• _Records for the task_
* * *

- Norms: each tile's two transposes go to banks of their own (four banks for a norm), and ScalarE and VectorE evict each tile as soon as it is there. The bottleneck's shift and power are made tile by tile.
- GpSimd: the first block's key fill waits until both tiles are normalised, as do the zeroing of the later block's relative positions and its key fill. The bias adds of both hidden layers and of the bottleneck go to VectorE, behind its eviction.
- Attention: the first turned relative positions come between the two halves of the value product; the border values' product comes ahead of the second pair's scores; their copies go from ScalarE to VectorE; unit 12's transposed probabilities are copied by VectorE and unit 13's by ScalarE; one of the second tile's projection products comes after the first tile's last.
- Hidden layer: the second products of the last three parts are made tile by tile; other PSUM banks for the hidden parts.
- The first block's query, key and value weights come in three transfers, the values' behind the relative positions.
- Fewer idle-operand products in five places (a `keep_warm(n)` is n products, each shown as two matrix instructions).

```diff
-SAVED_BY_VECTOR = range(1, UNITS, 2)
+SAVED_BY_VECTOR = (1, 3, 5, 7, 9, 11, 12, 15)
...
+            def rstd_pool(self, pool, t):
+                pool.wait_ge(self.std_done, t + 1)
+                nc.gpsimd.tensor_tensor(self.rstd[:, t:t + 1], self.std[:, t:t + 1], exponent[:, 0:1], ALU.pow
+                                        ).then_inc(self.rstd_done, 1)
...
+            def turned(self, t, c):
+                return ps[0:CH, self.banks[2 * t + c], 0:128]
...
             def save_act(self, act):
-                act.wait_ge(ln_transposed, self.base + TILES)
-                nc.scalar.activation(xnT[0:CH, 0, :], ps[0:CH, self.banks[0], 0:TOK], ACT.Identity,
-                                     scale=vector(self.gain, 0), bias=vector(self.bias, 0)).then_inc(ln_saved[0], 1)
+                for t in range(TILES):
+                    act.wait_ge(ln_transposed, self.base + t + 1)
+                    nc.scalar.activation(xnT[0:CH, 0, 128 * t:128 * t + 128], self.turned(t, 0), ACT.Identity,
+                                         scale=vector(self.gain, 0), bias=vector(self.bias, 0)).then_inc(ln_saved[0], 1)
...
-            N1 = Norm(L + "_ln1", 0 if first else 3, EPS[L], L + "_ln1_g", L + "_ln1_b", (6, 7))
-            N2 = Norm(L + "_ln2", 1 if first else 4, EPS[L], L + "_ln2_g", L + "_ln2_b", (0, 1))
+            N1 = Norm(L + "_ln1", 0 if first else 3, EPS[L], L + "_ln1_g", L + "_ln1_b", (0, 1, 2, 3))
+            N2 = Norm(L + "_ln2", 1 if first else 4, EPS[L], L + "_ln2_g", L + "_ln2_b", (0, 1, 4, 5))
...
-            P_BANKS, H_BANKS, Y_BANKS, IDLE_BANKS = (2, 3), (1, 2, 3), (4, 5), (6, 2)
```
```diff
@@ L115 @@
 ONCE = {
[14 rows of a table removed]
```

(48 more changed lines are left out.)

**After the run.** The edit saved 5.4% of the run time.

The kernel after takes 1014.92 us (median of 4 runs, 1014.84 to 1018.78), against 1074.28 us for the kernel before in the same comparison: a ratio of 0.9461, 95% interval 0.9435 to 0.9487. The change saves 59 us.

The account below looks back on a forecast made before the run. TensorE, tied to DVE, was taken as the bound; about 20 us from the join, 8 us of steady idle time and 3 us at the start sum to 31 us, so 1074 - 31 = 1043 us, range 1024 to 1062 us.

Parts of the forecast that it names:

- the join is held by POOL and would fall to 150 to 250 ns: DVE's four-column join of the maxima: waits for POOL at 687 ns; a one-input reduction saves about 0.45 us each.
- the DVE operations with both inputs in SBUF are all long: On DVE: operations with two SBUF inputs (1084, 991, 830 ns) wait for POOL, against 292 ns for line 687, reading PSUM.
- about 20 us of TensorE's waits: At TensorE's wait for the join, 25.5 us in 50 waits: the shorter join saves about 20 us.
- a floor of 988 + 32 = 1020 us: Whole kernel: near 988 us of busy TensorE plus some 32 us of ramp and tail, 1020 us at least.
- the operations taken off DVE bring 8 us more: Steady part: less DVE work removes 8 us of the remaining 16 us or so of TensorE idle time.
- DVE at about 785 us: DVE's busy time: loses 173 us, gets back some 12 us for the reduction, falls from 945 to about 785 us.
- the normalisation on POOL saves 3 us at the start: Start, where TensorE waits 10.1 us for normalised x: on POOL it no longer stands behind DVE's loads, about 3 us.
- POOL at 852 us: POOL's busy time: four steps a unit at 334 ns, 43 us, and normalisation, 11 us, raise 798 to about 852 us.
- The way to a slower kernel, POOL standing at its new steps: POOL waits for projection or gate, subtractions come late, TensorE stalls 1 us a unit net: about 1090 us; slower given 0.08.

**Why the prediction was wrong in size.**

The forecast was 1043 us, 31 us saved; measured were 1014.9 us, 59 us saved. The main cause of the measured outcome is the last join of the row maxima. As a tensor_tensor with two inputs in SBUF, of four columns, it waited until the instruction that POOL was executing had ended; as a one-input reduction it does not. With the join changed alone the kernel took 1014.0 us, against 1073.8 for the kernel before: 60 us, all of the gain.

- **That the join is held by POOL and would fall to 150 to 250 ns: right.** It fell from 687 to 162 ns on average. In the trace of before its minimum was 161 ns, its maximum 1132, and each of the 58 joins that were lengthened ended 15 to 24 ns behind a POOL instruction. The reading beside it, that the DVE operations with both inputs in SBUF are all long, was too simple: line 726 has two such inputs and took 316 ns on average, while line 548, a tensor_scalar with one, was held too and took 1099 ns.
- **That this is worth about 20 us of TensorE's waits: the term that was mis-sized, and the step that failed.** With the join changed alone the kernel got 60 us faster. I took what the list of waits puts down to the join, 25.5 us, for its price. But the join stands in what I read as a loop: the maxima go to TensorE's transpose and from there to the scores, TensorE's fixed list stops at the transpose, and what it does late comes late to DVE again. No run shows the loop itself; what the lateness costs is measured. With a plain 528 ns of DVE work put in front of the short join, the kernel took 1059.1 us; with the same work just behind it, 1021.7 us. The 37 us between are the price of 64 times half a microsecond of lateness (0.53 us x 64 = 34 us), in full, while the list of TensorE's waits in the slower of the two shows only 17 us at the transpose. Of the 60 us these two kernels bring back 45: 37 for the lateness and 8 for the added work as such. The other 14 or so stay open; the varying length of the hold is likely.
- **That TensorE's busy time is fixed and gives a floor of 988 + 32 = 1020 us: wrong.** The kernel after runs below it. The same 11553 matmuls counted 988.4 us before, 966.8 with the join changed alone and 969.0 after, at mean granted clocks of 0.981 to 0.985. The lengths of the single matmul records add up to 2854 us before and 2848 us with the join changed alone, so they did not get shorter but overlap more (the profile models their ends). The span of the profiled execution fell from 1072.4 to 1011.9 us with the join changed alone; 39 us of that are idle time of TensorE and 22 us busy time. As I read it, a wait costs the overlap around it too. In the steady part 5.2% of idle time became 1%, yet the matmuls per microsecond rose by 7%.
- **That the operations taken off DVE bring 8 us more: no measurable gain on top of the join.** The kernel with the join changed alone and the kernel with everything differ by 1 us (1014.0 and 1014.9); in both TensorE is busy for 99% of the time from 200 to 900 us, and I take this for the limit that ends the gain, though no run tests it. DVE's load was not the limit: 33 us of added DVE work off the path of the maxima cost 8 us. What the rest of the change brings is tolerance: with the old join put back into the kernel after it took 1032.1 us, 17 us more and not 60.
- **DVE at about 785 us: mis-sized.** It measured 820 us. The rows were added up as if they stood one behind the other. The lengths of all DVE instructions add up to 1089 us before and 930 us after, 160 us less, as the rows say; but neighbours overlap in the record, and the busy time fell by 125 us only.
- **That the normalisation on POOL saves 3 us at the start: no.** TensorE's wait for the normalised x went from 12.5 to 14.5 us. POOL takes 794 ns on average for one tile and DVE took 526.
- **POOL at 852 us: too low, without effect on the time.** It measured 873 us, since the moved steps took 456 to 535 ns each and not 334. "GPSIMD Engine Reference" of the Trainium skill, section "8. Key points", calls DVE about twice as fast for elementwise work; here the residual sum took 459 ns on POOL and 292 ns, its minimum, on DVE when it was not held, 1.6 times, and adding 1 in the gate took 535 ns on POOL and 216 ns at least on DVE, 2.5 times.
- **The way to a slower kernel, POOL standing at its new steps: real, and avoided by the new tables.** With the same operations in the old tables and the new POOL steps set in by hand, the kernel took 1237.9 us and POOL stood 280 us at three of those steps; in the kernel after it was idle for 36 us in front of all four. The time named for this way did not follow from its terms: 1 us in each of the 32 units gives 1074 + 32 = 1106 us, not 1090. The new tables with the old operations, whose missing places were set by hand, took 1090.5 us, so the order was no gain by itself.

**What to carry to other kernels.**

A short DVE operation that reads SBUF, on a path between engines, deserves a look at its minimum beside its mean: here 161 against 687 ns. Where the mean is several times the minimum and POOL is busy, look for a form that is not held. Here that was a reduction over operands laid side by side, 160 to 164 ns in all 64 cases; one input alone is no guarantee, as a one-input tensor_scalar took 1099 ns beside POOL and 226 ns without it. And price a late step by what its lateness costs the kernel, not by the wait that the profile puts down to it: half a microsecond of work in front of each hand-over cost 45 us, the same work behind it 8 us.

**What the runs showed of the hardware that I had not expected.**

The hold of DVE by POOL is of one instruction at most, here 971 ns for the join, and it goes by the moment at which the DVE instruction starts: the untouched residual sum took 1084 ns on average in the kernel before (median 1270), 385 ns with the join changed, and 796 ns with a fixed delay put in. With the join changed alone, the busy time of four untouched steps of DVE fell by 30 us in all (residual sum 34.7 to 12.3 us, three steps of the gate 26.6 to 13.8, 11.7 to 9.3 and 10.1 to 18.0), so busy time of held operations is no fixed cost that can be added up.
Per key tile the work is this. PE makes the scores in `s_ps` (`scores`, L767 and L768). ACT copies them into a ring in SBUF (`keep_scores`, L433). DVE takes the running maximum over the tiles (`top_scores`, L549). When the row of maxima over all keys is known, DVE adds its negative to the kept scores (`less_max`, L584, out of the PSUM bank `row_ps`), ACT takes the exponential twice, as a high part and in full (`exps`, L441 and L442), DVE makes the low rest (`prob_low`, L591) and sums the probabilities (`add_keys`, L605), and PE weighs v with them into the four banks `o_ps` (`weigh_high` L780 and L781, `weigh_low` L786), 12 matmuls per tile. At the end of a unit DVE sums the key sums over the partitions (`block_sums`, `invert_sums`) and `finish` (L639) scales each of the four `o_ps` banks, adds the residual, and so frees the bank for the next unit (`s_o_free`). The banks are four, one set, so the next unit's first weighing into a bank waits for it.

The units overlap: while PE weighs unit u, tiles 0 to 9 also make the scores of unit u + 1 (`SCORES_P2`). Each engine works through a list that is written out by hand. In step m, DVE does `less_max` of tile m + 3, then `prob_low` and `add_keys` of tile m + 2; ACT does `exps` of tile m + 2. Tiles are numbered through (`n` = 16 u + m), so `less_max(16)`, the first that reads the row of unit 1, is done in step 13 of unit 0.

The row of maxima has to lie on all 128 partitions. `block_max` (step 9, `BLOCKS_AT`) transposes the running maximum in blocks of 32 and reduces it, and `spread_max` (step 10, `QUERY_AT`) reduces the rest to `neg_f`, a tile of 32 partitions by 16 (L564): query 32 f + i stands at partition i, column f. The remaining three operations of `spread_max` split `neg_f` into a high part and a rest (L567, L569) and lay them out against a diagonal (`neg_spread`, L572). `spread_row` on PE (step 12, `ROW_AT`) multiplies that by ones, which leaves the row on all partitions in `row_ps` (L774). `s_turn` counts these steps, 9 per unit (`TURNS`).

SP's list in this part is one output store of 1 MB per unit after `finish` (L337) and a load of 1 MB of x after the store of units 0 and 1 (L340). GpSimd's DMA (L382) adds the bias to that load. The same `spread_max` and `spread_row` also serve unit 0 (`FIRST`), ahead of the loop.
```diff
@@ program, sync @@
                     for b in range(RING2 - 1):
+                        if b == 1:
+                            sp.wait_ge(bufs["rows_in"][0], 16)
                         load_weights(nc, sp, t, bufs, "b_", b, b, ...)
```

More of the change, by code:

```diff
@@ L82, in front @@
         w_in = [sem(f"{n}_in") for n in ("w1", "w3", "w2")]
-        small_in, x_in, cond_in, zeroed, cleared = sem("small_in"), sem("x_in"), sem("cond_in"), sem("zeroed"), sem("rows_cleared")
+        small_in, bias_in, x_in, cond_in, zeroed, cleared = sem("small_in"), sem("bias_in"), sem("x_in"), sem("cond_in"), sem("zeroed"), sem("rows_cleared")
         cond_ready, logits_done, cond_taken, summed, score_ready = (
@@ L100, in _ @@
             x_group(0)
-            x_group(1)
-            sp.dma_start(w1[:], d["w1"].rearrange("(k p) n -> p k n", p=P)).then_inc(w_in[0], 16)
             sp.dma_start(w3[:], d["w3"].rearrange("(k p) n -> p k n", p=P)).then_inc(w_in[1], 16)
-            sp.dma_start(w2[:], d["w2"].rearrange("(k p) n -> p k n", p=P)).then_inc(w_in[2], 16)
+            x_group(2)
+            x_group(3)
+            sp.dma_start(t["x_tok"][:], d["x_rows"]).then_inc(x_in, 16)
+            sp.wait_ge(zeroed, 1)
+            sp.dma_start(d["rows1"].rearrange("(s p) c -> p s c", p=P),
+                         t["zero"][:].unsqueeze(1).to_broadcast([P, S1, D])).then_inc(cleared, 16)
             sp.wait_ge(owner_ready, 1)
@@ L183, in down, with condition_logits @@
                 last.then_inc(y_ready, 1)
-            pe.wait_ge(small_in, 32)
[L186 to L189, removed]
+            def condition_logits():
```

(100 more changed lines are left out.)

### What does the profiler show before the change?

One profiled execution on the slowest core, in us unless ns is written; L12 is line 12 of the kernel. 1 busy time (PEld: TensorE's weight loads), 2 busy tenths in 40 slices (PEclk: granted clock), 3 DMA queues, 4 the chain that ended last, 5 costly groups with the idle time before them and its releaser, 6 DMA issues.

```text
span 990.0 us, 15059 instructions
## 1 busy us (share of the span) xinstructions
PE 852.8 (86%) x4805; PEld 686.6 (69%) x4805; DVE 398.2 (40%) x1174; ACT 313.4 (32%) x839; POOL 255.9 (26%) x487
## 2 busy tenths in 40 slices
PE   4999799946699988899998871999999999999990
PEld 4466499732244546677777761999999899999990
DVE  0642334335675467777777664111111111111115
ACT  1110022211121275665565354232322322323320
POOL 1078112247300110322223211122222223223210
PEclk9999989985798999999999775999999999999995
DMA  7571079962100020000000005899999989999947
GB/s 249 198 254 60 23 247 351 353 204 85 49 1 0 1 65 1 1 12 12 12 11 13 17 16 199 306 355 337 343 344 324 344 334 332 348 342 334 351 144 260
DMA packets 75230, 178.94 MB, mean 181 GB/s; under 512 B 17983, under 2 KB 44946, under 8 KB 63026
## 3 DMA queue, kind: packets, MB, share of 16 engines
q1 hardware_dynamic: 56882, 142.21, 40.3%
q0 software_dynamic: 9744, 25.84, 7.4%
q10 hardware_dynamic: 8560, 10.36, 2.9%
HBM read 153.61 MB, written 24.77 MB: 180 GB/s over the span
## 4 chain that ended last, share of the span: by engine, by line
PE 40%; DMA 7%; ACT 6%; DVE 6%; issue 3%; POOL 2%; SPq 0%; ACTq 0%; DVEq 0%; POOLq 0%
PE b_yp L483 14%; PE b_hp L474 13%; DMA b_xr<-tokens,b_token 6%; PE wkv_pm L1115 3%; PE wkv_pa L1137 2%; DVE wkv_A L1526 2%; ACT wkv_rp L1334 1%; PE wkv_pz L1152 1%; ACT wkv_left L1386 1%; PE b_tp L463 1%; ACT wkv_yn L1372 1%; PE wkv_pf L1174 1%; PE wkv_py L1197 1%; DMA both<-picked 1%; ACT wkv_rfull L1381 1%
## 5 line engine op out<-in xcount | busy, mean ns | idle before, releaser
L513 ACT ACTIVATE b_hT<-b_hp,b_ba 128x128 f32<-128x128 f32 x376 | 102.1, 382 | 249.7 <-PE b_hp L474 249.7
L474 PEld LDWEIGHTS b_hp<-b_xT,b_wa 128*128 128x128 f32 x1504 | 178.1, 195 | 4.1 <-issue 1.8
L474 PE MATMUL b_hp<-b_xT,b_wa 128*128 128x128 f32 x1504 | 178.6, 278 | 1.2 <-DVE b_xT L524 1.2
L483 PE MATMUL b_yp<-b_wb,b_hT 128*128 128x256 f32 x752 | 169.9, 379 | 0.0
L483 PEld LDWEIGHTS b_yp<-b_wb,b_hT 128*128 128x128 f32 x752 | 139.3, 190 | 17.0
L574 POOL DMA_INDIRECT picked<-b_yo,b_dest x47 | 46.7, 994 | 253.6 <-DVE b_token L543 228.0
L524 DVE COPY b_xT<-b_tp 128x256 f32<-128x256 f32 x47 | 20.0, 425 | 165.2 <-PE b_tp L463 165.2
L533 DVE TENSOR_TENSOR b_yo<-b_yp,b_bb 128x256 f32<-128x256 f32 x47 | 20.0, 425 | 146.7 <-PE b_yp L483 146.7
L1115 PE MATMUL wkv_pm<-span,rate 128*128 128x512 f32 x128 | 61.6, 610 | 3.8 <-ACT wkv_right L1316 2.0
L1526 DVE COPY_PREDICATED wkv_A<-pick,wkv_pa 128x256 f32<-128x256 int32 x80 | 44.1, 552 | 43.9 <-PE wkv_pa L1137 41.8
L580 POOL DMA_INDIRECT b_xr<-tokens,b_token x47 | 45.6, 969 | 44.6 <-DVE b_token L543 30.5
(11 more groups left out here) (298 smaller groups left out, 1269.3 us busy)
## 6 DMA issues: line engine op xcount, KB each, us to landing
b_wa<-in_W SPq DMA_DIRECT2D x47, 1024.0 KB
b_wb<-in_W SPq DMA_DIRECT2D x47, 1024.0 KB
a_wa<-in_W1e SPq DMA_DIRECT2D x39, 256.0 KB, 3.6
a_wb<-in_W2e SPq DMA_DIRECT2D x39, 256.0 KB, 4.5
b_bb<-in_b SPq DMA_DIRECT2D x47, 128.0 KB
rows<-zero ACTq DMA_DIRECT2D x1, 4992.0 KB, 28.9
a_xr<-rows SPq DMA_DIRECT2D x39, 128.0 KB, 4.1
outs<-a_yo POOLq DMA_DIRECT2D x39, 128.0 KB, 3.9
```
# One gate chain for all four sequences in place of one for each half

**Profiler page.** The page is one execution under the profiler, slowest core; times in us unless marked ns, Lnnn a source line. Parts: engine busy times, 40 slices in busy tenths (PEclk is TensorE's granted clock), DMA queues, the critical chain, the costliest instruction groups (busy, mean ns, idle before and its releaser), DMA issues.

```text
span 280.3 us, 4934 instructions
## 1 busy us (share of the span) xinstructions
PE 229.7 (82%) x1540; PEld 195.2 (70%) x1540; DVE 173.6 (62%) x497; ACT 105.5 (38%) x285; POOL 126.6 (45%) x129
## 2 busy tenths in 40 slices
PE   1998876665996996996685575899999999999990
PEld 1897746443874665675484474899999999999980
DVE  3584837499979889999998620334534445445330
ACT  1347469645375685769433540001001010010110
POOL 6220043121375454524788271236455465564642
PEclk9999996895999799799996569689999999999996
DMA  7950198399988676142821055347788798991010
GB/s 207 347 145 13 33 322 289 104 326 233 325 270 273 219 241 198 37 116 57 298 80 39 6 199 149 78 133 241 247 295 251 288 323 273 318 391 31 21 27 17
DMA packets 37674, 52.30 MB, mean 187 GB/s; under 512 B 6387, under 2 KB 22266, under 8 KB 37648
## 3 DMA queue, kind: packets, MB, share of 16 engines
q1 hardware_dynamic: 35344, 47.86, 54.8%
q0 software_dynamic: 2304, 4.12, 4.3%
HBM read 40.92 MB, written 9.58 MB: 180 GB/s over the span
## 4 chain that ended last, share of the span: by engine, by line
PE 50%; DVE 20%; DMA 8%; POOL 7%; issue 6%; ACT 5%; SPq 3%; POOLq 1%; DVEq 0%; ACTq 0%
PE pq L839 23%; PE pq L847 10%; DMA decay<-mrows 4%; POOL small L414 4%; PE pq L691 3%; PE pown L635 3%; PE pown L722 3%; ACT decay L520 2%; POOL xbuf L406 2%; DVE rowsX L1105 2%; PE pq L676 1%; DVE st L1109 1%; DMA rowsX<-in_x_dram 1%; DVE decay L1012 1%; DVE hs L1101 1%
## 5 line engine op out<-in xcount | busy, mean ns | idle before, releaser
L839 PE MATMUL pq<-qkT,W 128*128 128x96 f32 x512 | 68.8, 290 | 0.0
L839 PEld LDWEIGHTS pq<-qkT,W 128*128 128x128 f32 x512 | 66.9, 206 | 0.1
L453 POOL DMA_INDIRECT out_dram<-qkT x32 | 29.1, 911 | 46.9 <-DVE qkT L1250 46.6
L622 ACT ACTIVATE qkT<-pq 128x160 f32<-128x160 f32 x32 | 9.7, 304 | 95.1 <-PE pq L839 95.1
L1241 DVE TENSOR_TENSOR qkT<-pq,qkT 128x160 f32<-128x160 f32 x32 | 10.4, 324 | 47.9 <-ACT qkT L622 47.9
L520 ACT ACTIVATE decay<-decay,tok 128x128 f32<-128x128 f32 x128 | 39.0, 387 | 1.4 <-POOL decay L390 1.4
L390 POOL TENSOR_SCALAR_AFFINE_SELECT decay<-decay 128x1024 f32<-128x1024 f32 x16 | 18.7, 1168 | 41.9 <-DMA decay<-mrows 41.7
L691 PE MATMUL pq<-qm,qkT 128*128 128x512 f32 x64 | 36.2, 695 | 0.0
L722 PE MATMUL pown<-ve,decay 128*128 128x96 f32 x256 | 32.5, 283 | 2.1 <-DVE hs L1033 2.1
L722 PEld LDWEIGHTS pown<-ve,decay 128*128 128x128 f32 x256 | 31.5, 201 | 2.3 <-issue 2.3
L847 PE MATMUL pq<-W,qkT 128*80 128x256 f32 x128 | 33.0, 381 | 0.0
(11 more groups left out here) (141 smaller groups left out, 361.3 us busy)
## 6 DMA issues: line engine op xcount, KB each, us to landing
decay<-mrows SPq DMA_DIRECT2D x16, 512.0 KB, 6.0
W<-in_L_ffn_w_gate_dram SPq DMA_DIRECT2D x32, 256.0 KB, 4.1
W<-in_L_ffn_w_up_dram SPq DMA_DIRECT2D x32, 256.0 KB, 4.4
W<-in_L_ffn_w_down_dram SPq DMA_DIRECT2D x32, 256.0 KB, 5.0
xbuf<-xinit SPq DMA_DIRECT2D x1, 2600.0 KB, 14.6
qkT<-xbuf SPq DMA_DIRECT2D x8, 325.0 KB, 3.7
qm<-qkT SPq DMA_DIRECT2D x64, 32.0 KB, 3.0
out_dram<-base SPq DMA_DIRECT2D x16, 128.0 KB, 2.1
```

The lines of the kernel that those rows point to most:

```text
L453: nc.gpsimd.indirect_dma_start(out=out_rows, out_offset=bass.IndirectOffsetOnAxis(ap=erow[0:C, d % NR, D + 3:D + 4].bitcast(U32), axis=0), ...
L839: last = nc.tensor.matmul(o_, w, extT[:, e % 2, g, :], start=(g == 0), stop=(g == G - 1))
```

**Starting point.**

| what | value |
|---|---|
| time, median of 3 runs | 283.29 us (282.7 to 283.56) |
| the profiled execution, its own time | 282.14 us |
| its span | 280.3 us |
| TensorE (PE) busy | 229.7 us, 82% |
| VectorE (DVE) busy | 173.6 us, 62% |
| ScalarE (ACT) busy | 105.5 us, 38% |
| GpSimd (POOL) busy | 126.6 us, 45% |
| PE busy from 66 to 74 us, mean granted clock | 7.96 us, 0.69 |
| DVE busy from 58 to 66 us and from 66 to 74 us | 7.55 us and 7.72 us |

* * *

• _Task instructions_
Which lines above include the word "would"? Return each one.

• _Task response_
- the join is held by POOL and would fall to 150 to 250 ns: DVE's four-column join of the maxima: waits for POOL at 687 ns; a one-input reduction saves about 0.45 us each.
- **That the join is held by POOL and would fall to 150 to 250 ns: right.** It fell from 687 to 162 ns on average. In the trace of before its minimum was 161 ns, its maximum 1132, and each of the 58 joins that were lengthened ended 15 to 24 ns behind a POOL instruction. The reading beside it, that the DVE operations with both inputs in SBUF are all long, was too simple: line 726 has two such inputs and took 316 ns on average, while line 548, a tensor_scalar with one, was held too and took 1099 ns.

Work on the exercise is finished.